Den Menschen Winnacker hat das nicht sonderlich verändert, abgesehen davon, daß aus ihm ein Gehetzter geworden ist, Opfer seiner Prominenz und wohl auch seiner Unfähigkeit, nein zu sagen, wenn er seine Wissenschaft nach außen vertreten soll. Sollte Eitelkeit dabei mitspielen, so läßt Winnacker dies nicht erkennen. Aber ohnehin ist wahrscheinlicher, daß er seine Präsenz in den Medien als Ausdruck eben jener Verpflichtung gegenüber der Öffentlichkeit empfindet, die ihm sein Herrschaftswissen auferlegt.

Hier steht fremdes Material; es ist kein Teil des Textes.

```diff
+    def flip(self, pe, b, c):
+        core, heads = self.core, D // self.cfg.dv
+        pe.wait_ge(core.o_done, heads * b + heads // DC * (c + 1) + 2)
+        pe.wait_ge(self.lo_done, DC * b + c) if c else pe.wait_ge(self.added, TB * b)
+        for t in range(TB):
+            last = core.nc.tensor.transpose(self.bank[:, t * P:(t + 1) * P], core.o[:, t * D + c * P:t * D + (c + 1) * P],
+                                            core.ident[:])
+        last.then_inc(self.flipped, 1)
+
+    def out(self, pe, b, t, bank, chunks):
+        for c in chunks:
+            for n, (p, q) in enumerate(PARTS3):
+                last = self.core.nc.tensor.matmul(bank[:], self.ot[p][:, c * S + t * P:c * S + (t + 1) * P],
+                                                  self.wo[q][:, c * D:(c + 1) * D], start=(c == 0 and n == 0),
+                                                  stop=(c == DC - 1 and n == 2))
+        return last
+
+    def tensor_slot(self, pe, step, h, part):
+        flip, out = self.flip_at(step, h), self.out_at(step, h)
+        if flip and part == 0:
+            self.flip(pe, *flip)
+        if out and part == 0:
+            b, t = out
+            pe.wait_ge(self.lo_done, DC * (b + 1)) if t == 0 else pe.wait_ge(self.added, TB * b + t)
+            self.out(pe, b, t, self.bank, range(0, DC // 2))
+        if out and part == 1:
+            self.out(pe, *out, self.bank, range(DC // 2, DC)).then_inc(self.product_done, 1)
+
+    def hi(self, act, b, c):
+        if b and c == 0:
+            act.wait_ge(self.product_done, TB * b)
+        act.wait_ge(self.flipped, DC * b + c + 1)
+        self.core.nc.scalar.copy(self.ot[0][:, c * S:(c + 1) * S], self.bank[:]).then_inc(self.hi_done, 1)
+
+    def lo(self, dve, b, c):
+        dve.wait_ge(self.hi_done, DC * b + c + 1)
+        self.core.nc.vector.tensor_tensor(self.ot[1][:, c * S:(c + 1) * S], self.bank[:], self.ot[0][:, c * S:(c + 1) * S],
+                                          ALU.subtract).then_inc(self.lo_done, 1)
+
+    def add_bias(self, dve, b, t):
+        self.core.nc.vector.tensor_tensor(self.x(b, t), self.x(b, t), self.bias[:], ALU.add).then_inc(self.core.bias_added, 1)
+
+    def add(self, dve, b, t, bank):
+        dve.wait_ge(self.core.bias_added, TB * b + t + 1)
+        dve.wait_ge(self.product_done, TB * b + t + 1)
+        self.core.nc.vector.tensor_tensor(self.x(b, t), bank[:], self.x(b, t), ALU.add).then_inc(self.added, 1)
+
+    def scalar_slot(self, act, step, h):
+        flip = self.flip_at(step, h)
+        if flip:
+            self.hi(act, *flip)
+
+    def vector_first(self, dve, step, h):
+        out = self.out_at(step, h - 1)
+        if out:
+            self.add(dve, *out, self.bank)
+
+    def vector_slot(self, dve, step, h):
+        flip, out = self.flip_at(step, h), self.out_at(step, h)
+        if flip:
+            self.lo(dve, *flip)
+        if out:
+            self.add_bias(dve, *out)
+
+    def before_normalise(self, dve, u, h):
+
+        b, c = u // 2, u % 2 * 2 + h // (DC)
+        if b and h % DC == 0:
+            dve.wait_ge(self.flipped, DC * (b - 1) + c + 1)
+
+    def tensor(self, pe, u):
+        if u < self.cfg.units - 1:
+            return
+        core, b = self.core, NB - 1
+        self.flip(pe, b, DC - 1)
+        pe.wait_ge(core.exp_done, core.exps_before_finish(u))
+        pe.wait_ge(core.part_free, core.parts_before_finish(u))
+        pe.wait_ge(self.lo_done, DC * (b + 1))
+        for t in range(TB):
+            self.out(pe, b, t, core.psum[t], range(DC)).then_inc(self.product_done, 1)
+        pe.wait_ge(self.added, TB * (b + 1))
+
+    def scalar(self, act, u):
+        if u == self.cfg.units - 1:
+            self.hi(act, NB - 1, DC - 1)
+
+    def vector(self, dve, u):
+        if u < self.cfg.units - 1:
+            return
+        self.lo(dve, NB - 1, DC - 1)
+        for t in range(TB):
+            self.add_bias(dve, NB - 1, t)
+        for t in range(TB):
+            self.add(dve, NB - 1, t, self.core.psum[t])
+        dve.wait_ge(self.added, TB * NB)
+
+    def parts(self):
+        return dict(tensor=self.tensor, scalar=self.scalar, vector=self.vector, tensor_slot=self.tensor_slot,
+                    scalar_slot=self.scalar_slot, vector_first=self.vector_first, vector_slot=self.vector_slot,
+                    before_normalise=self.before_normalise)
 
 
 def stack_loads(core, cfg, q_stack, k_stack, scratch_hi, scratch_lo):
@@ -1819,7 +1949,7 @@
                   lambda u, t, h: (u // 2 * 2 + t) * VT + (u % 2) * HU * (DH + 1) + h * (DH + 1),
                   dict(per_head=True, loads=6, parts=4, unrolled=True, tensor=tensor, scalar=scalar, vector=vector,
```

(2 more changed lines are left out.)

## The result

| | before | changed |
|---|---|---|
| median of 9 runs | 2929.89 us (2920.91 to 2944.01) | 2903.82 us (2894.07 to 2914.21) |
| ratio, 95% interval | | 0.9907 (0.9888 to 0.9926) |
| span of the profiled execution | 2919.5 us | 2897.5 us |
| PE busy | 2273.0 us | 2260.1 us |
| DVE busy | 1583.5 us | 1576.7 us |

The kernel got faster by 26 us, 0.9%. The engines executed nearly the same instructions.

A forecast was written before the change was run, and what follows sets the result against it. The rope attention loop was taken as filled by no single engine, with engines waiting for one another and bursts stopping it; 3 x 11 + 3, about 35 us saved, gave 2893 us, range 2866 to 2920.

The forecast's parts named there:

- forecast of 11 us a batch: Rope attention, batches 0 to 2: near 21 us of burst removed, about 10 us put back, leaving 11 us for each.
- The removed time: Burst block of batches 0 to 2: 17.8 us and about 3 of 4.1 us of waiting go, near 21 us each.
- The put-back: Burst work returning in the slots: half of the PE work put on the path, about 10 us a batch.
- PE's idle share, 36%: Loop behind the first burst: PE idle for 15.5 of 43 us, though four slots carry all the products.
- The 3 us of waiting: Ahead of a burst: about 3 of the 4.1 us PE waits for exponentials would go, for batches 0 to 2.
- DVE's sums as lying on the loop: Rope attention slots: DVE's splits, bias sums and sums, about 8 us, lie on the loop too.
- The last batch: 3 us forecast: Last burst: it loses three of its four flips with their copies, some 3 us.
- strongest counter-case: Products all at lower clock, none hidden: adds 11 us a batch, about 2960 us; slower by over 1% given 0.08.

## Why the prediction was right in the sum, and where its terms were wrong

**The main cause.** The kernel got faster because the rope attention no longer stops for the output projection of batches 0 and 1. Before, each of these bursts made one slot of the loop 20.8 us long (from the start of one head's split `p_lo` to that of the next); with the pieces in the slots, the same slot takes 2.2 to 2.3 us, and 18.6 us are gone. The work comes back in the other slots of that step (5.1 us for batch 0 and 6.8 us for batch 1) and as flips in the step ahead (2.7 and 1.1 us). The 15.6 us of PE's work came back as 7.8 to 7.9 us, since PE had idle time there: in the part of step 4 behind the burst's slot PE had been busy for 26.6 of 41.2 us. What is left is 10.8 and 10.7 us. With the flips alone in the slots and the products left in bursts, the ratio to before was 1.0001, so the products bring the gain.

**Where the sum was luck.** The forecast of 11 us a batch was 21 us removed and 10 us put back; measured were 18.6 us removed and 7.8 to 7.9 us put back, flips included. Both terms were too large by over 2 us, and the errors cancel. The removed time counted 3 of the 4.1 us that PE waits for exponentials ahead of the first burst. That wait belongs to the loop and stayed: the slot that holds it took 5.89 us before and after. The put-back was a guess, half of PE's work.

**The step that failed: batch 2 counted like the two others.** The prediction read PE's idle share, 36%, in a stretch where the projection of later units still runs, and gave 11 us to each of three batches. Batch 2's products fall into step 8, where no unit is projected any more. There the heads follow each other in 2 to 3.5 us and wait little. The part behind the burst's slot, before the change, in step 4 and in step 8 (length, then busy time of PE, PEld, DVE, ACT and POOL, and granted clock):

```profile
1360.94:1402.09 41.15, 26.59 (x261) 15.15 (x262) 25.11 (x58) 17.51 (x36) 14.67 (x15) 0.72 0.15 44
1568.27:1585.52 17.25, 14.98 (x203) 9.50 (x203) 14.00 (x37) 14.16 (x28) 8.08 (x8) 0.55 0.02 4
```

Weil die Entwicklung in seinem Forschungsgebiet förmlich explodiert, kommt er aus dem Kommentieren, Diskutieren, Analysieren, Reflektieren nicht mehr heraus. Gestern noch der Streit über genbehandelte Lebensmittel. Heute bereits im Schaf „Dolly“ Realität gewordene Vision, daß Leben vervielfältigt werden kann wie der Inhalt eines Blatt Papiers im Kopierer.

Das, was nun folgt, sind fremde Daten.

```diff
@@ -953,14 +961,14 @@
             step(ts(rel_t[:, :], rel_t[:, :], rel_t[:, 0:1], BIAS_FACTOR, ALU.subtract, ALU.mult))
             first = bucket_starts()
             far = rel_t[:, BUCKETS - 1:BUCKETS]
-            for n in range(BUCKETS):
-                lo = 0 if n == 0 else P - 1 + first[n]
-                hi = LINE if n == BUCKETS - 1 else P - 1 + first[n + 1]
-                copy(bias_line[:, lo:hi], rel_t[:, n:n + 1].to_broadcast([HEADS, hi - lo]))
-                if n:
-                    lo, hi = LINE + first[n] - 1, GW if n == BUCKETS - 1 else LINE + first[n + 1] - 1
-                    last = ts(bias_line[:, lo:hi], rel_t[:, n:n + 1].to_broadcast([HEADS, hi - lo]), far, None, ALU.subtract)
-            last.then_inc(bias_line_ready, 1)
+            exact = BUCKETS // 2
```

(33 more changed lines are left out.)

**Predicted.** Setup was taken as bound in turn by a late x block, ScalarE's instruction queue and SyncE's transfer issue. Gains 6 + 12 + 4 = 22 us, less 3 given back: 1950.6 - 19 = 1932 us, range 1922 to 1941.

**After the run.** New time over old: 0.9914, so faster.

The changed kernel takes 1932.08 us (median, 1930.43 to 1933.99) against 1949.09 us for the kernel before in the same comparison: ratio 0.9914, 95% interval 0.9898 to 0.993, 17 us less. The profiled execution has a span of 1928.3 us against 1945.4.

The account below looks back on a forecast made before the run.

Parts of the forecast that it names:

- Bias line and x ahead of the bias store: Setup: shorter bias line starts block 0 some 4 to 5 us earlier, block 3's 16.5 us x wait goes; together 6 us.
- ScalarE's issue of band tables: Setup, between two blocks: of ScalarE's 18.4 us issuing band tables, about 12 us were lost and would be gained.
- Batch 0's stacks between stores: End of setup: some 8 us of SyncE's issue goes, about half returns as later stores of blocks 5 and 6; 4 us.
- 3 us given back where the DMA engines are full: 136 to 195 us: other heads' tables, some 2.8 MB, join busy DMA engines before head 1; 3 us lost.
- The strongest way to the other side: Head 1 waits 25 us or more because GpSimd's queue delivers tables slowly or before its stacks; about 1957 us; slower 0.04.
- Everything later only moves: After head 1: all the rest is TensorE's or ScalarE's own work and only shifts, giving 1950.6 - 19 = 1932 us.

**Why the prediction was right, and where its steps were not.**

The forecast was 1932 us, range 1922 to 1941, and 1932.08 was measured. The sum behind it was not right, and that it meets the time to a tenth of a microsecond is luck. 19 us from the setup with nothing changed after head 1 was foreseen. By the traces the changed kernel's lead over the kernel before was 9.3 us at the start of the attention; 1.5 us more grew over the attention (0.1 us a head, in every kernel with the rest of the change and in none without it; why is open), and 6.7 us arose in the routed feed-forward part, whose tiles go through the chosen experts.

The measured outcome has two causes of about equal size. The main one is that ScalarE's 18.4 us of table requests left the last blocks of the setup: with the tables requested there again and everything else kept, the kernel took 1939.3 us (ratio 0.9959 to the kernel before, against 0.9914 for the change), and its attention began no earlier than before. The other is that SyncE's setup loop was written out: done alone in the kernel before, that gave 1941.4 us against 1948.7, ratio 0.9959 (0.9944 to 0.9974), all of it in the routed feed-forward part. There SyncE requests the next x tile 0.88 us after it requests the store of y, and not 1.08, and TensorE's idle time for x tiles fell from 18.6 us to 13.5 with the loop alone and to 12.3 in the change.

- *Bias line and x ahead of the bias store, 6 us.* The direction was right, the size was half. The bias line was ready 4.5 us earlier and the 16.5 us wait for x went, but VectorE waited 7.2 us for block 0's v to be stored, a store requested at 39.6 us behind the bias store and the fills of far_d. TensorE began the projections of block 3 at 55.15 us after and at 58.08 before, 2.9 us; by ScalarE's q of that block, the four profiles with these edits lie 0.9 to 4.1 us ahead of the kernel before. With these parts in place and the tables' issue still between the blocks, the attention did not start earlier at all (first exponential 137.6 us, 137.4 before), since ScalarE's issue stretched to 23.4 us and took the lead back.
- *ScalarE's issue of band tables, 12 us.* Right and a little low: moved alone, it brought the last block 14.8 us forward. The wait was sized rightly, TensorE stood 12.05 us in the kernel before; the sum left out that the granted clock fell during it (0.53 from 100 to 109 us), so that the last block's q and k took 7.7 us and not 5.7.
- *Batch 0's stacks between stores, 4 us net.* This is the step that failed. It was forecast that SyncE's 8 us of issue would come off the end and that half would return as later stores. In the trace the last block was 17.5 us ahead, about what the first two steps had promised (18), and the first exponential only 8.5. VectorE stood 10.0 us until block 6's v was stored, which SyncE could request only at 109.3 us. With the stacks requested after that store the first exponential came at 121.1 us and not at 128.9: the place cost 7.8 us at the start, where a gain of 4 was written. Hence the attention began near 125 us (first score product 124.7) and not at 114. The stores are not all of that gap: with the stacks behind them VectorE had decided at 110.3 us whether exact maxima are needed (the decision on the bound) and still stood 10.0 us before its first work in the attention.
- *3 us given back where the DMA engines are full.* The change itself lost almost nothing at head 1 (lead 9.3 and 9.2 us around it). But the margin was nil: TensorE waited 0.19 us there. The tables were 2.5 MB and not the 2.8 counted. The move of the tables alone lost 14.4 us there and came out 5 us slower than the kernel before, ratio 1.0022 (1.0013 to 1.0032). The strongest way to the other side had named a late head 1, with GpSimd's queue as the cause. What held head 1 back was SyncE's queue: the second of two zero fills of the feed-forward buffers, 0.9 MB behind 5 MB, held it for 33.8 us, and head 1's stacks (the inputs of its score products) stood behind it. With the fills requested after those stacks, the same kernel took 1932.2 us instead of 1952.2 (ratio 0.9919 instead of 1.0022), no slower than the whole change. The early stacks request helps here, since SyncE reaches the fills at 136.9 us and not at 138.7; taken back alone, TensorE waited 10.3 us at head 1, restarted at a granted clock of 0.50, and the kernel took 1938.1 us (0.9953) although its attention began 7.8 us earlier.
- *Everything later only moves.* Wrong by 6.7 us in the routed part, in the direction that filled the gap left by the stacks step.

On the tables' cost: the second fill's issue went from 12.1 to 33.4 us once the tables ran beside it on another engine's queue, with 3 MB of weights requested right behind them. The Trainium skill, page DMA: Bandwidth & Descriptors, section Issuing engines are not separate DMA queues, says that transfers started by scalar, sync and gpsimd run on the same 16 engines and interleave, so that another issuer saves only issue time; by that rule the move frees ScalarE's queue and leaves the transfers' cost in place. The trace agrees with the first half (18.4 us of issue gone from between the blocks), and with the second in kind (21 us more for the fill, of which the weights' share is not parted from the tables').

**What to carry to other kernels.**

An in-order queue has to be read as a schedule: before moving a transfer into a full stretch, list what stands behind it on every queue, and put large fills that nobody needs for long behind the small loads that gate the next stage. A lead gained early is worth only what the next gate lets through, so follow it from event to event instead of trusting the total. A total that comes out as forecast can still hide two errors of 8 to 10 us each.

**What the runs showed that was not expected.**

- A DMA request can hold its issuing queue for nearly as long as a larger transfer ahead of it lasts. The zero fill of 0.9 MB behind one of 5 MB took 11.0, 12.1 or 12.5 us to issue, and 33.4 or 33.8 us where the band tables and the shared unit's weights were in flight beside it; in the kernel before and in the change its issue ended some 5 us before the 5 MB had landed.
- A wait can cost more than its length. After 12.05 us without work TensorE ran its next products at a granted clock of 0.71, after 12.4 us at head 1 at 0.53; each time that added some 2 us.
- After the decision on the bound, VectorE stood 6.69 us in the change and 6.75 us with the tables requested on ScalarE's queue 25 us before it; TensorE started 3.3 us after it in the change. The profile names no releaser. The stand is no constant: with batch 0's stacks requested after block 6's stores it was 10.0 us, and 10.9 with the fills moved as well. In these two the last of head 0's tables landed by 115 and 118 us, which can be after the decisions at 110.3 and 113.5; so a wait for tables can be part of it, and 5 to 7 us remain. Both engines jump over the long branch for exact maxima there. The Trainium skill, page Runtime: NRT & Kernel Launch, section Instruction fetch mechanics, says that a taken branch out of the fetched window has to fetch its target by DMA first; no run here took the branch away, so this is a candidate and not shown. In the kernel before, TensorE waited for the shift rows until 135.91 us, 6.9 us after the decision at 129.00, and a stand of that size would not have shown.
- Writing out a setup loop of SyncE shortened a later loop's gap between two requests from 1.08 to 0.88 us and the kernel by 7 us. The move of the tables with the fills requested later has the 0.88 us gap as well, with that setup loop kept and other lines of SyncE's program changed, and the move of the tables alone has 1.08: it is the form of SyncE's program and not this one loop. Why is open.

Plötzlich ist das Klonen von Lebewesen Diskussionsgegenstand, und die Phantasie wuchert, auch der Mensch könne sich sein Ebenbild schaffen. Winnacker versucht, Falsches von Richtigem zu trennen und begreiflich zu machen, daß man selbst dann, wenn man – alle ethischen Bedenken über Bord werfend – einen Menschen klonen wollte, zwar einen neuen Boris Becker mit roten Haaren, aber deshalb noch lange keinen Wimbledon-Sieger kreieren könnte. Winnacker wirkt wie einer, der mit sich im reinen ist, der nach besten Kräften alles bedacht hat.

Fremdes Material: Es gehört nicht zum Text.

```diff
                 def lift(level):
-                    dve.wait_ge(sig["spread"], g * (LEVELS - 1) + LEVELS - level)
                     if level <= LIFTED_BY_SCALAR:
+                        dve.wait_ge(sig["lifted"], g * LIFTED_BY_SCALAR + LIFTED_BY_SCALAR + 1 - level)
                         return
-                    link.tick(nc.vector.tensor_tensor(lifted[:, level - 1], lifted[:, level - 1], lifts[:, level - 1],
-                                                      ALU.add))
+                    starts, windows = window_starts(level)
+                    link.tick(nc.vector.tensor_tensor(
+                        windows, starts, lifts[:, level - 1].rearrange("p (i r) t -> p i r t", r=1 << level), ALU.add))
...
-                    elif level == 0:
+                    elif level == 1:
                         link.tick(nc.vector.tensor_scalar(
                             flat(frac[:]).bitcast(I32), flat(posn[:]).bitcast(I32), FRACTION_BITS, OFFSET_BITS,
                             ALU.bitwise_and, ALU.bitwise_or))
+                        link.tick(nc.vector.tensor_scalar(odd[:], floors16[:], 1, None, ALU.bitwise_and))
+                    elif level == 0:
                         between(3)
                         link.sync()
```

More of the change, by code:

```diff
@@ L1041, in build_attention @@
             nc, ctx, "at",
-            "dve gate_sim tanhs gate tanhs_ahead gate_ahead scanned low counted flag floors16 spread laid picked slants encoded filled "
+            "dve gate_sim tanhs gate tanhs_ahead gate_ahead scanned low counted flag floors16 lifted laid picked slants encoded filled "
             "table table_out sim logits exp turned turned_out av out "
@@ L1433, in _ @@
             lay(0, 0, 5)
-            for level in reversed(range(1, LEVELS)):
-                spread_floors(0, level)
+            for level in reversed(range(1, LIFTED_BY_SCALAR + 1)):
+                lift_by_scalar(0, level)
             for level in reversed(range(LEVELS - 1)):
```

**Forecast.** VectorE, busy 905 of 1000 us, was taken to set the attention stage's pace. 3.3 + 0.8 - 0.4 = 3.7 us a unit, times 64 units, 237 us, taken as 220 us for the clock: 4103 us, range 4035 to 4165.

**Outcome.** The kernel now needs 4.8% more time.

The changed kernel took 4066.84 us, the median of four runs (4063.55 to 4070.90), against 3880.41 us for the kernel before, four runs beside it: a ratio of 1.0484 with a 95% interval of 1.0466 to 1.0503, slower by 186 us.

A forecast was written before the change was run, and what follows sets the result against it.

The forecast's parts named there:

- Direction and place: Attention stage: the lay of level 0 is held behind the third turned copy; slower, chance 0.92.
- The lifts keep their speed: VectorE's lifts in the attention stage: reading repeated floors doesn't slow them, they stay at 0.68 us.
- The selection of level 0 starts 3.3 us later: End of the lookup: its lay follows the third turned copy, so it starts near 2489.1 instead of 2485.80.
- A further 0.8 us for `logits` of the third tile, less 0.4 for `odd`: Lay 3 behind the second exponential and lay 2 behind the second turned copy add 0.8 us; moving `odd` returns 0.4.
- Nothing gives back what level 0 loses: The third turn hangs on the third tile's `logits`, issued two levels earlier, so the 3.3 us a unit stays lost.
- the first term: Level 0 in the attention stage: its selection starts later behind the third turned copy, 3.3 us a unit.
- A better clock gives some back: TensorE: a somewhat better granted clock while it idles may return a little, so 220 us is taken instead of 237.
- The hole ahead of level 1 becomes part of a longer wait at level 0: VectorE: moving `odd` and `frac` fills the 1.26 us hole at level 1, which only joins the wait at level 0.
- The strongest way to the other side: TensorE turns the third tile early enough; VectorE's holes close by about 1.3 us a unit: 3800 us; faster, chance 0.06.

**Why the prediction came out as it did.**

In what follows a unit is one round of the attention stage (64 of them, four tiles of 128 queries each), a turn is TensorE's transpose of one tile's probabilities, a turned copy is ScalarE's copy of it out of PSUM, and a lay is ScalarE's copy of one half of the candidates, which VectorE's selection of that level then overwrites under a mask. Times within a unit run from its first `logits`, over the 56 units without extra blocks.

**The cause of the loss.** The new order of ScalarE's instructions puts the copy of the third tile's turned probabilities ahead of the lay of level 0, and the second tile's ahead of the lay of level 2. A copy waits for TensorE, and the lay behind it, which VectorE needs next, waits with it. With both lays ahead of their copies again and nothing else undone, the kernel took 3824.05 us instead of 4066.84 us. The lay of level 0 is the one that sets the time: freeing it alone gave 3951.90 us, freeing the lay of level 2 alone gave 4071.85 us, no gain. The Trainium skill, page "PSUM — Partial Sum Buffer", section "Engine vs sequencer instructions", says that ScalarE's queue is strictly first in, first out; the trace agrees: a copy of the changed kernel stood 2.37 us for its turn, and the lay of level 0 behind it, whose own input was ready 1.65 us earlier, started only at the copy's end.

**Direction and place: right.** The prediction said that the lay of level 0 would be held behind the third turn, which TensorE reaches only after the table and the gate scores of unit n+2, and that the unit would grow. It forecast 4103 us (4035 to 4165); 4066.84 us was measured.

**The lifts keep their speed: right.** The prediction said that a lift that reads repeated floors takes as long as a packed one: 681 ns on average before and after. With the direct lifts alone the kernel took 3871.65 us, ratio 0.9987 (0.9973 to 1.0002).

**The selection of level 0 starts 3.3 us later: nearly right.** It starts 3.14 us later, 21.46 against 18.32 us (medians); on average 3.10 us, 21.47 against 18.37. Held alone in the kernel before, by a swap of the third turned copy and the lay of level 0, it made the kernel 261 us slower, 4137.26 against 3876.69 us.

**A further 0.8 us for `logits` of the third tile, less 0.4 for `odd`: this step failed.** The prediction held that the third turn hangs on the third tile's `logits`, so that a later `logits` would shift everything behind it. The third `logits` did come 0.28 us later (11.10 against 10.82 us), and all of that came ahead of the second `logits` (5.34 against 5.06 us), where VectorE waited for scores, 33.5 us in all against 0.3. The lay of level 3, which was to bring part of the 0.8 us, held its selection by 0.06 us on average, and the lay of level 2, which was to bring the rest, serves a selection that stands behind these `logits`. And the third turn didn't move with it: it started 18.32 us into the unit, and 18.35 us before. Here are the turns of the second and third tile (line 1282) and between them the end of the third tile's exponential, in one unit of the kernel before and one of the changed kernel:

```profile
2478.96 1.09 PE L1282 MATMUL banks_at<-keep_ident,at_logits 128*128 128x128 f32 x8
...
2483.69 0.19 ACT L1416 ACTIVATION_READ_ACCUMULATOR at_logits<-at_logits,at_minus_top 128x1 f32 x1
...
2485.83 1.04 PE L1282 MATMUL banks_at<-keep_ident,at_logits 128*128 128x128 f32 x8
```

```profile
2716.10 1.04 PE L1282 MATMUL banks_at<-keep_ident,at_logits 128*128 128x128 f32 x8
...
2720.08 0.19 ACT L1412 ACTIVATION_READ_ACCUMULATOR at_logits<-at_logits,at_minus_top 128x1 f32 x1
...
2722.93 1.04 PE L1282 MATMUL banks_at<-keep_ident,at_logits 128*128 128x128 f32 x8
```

Was hat es am Anfang, in der ersten Aufregung nach der Bekanntgabe von Dollys Existenz nicht alles an Ideen gegeben – zum Beispiel daß eine Mutter ihr verunglücktes Baby wieder erschaffen oder der reparaturbedürftige Mensch seinen eigenen Organspender als Ersatzteillager herstellen könnte. Nicht praktikabel, nicht vernünftig, nicht vertretbar, nicht einmal vorstellbar – aus hunderterlei Gründen, läßt Winnacker wissen.

Heute, sagt er dann, gewissermaßen als Schlußwort vor dem Aufbruch zu einem neuen Termin, falle einem nichts, aber auch gar nichts mehr ein, was dafür spräche, daß man es tun sollte, das Klonen des Menschen.